### Work item
Restrict the output to the lines below starting at the one that contains "PsumBankConflict: PSUM bank" and ending at the one that contains "Current Instruction I-2899", and restate them word for word, both ends included.

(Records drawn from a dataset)
+===+
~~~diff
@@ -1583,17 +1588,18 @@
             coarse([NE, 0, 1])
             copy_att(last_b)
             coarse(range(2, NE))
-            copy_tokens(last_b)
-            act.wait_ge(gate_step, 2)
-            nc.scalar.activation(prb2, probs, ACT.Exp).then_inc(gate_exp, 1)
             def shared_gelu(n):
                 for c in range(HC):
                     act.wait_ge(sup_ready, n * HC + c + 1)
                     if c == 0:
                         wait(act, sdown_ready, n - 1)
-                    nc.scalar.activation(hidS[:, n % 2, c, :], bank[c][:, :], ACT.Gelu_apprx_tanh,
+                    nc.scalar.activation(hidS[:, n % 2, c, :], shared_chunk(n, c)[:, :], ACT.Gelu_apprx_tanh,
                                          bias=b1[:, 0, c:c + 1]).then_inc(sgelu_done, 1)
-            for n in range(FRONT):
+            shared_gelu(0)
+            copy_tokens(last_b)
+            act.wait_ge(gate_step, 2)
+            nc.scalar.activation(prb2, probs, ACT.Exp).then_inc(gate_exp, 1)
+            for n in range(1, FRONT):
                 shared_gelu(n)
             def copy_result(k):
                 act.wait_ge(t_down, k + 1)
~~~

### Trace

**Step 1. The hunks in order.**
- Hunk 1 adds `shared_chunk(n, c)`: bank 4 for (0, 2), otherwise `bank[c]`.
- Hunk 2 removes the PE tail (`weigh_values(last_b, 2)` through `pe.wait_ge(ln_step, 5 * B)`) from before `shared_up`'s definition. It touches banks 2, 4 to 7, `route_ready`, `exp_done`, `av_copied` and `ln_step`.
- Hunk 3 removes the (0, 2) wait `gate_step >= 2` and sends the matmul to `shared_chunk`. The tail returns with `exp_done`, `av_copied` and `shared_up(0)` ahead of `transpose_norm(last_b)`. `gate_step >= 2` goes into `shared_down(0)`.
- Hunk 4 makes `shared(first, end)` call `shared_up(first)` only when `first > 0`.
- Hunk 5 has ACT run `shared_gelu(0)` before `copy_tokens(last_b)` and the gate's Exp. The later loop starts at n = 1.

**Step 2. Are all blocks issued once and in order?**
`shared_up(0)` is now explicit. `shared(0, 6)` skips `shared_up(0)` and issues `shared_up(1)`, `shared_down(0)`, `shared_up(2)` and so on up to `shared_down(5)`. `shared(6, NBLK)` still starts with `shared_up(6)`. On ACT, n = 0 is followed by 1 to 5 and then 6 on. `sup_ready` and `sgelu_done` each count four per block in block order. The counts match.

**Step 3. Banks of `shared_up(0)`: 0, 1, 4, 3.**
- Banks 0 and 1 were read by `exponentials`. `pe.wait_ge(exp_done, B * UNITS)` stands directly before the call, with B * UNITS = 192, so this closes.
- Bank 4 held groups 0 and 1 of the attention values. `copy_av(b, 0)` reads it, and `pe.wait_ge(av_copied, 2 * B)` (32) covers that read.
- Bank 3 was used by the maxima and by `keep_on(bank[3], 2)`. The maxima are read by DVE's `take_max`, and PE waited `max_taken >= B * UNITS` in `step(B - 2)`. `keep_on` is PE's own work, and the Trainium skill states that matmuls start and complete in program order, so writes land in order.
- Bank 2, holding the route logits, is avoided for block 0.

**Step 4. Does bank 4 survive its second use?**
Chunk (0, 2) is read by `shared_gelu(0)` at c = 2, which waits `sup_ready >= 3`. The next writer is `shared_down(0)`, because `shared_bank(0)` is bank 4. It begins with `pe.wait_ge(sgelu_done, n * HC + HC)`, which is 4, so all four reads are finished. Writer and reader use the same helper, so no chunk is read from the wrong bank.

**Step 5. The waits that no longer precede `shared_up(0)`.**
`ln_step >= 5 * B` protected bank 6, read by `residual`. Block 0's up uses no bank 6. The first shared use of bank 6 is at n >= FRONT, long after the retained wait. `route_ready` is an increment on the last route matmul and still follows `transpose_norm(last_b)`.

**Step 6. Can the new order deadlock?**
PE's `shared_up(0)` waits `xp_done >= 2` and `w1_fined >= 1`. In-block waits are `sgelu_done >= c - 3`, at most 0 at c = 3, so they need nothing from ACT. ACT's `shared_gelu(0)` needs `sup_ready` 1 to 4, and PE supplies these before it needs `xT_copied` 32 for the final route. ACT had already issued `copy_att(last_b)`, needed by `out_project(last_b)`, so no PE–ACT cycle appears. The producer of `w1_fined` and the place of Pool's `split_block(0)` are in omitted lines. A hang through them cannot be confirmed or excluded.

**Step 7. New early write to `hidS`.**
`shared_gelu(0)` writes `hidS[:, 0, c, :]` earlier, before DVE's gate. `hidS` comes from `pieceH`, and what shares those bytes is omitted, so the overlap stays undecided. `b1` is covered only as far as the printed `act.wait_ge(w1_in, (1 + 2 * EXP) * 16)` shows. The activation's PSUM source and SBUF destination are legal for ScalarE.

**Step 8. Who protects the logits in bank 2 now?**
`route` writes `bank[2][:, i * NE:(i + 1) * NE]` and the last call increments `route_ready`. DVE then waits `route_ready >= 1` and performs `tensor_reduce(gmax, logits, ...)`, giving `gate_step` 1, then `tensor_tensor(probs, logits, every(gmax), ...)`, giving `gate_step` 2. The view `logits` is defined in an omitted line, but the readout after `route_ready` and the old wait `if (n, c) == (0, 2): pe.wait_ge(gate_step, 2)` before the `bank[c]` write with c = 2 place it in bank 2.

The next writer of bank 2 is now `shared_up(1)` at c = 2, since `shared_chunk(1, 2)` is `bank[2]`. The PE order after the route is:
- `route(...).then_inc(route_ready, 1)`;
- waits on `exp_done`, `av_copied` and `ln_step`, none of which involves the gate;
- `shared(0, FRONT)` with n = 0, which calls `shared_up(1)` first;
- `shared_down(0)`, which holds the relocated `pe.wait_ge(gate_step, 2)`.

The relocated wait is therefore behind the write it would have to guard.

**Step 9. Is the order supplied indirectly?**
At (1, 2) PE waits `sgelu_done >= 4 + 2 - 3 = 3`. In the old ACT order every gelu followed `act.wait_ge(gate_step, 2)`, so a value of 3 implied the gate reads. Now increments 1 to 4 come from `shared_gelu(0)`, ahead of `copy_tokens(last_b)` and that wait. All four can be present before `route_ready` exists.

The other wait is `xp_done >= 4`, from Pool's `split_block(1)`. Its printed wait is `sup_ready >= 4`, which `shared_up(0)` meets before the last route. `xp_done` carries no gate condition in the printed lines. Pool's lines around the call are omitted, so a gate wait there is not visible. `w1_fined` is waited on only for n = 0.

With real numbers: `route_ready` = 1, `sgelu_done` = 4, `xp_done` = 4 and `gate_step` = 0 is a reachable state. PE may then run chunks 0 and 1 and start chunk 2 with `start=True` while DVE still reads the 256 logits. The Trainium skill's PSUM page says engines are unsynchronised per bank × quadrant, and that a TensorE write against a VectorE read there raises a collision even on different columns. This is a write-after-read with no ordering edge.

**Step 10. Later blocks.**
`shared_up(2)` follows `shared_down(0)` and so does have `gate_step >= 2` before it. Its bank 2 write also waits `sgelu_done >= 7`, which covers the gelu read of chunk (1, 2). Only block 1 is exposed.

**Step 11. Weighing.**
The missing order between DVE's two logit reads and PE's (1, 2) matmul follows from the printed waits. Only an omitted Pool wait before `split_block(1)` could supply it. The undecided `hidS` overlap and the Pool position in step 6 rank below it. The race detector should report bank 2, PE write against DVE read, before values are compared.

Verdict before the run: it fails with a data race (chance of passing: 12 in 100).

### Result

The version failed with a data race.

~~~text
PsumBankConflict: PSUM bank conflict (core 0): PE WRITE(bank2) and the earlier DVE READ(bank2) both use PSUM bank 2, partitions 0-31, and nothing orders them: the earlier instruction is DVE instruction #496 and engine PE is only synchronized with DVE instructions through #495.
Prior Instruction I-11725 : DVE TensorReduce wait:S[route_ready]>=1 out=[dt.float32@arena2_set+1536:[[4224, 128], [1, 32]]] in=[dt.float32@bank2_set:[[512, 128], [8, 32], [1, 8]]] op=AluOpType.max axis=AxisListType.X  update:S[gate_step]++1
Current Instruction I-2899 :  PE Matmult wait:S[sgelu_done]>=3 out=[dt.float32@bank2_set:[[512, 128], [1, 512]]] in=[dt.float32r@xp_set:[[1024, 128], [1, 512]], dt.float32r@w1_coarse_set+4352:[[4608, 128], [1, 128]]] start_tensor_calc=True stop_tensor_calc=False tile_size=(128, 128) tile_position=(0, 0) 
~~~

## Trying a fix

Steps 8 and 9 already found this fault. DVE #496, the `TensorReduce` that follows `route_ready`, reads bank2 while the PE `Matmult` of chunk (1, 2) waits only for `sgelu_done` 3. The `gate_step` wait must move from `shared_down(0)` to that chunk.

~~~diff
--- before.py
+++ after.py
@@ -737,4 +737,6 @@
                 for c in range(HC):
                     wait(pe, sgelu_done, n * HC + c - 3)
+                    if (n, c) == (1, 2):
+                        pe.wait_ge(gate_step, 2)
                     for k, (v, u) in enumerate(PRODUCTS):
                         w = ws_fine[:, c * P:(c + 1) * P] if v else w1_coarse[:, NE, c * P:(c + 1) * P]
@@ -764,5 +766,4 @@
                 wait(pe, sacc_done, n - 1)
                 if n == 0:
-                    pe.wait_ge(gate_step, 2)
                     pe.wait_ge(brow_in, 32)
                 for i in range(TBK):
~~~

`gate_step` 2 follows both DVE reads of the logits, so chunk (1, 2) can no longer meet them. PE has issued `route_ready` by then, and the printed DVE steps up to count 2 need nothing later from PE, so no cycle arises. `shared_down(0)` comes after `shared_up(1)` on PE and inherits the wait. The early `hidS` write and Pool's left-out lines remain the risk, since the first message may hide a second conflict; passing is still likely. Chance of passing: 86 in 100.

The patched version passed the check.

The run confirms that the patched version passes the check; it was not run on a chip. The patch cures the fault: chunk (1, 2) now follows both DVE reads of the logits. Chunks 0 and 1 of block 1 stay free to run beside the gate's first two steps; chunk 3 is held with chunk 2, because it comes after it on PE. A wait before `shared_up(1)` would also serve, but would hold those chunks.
+===+
### Output for this exercise
PsumBankConflict: PSUM bank conflict (core 0): PE WRITE(bank2) and the earlier DVE READ(bank2) both use PSUM bank 2, partitions 0-31, and nothing orders them: the earlier instruction is DVE instruction #496 and engine PE is only synchronized with DVE instructions through #495.
Prior Instruction I-11725 : DVE TensorReduce wait:S[route_ready]>=1 out=[dt.float32@arena2_set+1536:[[4224, 128], [1, 32]]] in=[dt.float32@bank2_set:[[512, 128], [8, 32], [1, 8]]] op=AluOpType.max axis=AxisListType.X  update:S[gate_step]++1
Current Instruction I-2899 :  PE Matmult wait:S[sgelu_done]>=3 out=[dt.float32@bank2_set:[[512, 128], [1, 512]]] in=[dt.float32r@xp_set:[[1024, 128], [1, 512]], dt.float32r@w1_coarse_set+4352:[[4608, 128], [1, 128]]] start_tensor_calc=True stop_tensor_calc=False tile_size=(128, 128) tile_position=(0, 0) 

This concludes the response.